Effective from Year: 2024-25

Definitions

  1. “SOW” (Statement of Work) defines project scope, timelines, and fees.
  2. “Agreement” means these Terms, the SOW, and any attached exhibits.
  3. “Deliverables” refers to all software, reports, documentation, and materials provided by PerenSoft.

Engagement & Scope

  1. PerenSoft will provide Services as described in the approved SOW/proposal.
  2. Changes to Scope: Any modifications require a written change order signed by both parties, with adjusted fees/timelines.
  3. Client-Side Dependencies: Delays caused by the Client (e.g., late feedback, lack of access) may extend deadlines without penalty to PerenSoft.

Fees & Payment

  1. Pricing Models:
    • Fixed Fee: For defined-scope projects (invoiced in milestones).
    • Time & Materials: For ongoing services (billed hourly/weekly).
  2. Payment Terms:
    • Invoices are payable within 15–30 days (as per SOW).
    • Late payments incur 1.5% monthly interest or the maximum legal rate.
  3. Taxes:
    • Client bears all applicable taxes (e.g., GST, VAT), unless PerenSoft is legally required to collect them.

Confidentiality & Data Protection

  1. NDA Obligations: Both parties agree to:
    • Use confidential information only for project purposes.
    • Disclose only to employees/contractors with a need-to-know.
  2. Data Security:
    • PerenSoft adheres to industry standards (e.g., encryption, access controls) but is not liable for breaches caused by Client-side vulnerabilities.
  3. GDPR/CCPA Compliance:
    • If applicable, PerenSoft acts as a data processor under Client’s instructions.

Intellectual Property (IP)

  1. Client Ownership:
    • Final Deliverables (e.g., custom software) transfer to Client upon full payment.
  2. PerenSoft Ownership:
    • PerenSoft retains rights to reuse, modify, or license generic cloud architectures, templates, or non-client-specific solutions developed during the engagement for other clients, without requiring prior approval.
  3. Open-Source Software:
    • Any third-party OSS components will be disclosed; Client assumes compliance risks.

Warranties & Liability

  1. Service Warranty:
    • PerenSoft warrants that Services will be performed professionally and by the SOW.
    • Defects must be reported within 30 days of delivery for free remediation.
  2. Limitations:
    • No guarantee of results (e.g., business outcomes from consulting advice).
    • Excluded Damages: Neither party is liable for indirect, consequential, or punitive damages (e.g., lost profits).
    • Total liability cap: The lesser of fees paid in the last 12 months or $[X].

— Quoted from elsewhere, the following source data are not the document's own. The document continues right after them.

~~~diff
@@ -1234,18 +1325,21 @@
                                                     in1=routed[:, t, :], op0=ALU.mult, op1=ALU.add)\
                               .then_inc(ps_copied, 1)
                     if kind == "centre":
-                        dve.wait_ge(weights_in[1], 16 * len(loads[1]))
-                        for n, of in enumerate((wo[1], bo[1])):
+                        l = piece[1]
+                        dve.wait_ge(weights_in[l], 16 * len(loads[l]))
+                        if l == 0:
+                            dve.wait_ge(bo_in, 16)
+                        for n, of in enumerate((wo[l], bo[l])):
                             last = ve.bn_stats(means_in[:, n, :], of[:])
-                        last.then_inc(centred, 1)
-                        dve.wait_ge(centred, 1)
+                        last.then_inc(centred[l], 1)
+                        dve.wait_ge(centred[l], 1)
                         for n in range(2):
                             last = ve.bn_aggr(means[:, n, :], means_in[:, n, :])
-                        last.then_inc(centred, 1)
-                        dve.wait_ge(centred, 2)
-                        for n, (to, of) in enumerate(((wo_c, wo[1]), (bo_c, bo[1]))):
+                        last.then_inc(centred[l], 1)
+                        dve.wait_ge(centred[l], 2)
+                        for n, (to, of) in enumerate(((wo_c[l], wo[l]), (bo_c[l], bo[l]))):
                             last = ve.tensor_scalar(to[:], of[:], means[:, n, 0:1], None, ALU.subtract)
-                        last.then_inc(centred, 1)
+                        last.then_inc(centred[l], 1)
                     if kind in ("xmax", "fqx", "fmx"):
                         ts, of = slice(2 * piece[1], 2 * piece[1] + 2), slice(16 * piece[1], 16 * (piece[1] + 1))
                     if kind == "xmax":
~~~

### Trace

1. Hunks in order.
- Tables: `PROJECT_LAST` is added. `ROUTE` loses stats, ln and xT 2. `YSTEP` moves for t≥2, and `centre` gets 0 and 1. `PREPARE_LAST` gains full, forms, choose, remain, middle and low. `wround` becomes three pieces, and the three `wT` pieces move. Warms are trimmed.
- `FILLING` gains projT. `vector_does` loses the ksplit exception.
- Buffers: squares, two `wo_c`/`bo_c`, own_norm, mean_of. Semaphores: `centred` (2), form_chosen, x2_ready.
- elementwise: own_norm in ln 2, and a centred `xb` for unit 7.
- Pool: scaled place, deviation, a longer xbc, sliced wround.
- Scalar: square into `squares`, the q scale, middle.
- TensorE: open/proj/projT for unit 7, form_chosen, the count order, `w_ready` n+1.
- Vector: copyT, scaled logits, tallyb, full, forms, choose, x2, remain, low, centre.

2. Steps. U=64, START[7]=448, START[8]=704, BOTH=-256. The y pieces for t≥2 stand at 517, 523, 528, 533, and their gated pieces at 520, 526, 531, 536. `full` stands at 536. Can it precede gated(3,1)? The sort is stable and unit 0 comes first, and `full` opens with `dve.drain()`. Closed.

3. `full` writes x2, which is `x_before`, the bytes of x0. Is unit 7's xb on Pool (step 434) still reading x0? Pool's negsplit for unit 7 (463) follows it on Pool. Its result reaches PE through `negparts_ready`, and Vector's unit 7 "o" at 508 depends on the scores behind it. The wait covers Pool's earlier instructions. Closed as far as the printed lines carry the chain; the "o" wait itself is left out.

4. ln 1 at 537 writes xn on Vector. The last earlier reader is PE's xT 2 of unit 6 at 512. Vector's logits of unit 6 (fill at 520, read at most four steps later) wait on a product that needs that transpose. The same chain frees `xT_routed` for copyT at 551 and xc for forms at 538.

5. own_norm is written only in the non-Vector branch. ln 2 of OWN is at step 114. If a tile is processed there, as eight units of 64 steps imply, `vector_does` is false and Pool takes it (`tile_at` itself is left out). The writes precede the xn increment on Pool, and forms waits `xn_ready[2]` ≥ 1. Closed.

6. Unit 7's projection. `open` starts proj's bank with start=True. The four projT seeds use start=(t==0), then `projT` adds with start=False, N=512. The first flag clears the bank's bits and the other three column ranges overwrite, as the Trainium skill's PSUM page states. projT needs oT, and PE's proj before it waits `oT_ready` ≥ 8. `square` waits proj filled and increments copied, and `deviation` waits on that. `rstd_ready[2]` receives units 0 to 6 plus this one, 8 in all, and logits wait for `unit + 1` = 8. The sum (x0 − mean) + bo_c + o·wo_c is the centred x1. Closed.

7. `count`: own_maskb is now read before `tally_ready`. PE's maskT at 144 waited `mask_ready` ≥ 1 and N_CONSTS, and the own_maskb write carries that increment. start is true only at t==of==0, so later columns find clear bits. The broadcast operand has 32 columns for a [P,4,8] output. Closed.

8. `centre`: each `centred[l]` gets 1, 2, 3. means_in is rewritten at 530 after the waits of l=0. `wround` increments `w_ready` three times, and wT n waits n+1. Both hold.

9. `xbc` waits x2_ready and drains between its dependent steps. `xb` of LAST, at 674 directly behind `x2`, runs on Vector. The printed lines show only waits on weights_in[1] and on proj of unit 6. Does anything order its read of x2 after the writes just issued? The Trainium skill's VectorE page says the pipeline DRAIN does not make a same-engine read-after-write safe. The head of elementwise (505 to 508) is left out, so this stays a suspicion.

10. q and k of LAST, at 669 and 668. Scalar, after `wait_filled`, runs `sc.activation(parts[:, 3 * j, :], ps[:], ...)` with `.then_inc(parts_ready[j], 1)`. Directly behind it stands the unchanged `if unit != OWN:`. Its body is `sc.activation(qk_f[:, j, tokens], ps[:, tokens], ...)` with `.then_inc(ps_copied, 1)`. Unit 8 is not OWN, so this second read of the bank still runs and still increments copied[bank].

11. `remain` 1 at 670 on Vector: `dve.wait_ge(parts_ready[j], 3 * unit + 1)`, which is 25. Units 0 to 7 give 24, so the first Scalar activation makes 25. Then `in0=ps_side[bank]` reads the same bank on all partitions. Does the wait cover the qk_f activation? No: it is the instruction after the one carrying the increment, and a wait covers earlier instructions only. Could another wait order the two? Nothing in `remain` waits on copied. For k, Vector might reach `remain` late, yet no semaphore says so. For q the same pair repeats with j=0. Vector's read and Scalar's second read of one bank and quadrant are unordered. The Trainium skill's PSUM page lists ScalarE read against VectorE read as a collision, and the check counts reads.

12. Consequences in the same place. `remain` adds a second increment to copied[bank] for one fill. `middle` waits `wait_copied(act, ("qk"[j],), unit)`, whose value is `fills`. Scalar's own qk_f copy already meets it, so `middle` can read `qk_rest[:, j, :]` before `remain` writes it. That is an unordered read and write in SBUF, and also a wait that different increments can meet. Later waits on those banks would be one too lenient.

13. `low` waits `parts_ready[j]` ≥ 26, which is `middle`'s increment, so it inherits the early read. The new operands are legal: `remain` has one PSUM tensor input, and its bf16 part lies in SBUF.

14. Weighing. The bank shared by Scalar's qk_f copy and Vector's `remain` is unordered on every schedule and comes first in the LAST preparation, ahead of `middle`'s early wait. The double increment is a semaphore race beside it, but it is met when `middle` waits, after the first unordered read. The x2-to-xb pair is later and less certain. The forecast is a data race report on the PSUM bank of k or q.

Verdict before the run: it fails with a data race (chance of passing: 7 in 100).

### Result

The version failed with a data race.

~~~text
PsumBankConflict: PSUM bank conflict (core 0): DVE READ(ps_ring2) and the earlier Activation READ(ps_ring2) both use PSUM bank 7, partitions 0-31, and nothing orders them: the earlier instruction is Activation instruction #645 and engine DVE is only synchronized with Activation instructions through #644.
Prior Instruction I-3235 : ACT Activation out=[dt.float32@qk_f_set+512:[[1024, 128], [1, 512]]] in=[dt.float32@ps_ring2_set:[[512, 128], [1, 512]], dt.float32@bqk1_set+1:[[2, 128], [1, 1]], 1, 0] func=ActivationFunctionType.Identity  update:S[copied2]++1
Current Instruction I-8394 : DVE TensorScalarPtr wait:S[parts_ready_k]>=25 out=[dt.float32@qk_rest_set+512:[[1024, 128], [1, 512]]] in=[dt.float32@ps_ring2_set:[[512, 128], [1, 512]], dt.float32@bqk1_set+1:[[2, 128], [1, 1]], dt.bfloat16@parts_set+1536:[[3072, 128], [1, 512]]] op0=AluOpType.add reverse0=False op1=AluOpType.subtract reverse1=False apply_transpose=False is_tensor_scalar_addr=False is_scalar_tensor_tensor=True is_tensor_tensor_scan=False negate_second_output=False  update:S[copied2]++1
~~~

Portfolio & Marketing Rights

  1. Showcase Permission:
    • PerenSoft may display the Client’s project in its portfolio or marketing materials to demonstrate expertise.
    • No confidential information is disclosed.
    • Client’s branding is used only with prior written consent (e.g., “We helped [Client Name] achieve [X]”).
  2. Case Studies:
    • PerenSoft may create anonymized case studies unless the Client objects in writing within 15 days of project completion.

Termination

  1. For Cause:
    • Either party may terminate for material breach (e.g., non-payment, confidentiality violations) with 15 days’ notice to cure.
  2. For Convenience:
    • Client may terminate with 30 days’ notice, but owes fees for:
    • Completed work.
    • Non-cancellable costs (e.g., third-party licenses).
  3. Post-Termination:
    • Client must pay all outstanding invoices.
    • PerenSoft will return/destroy Confidential Information upon request.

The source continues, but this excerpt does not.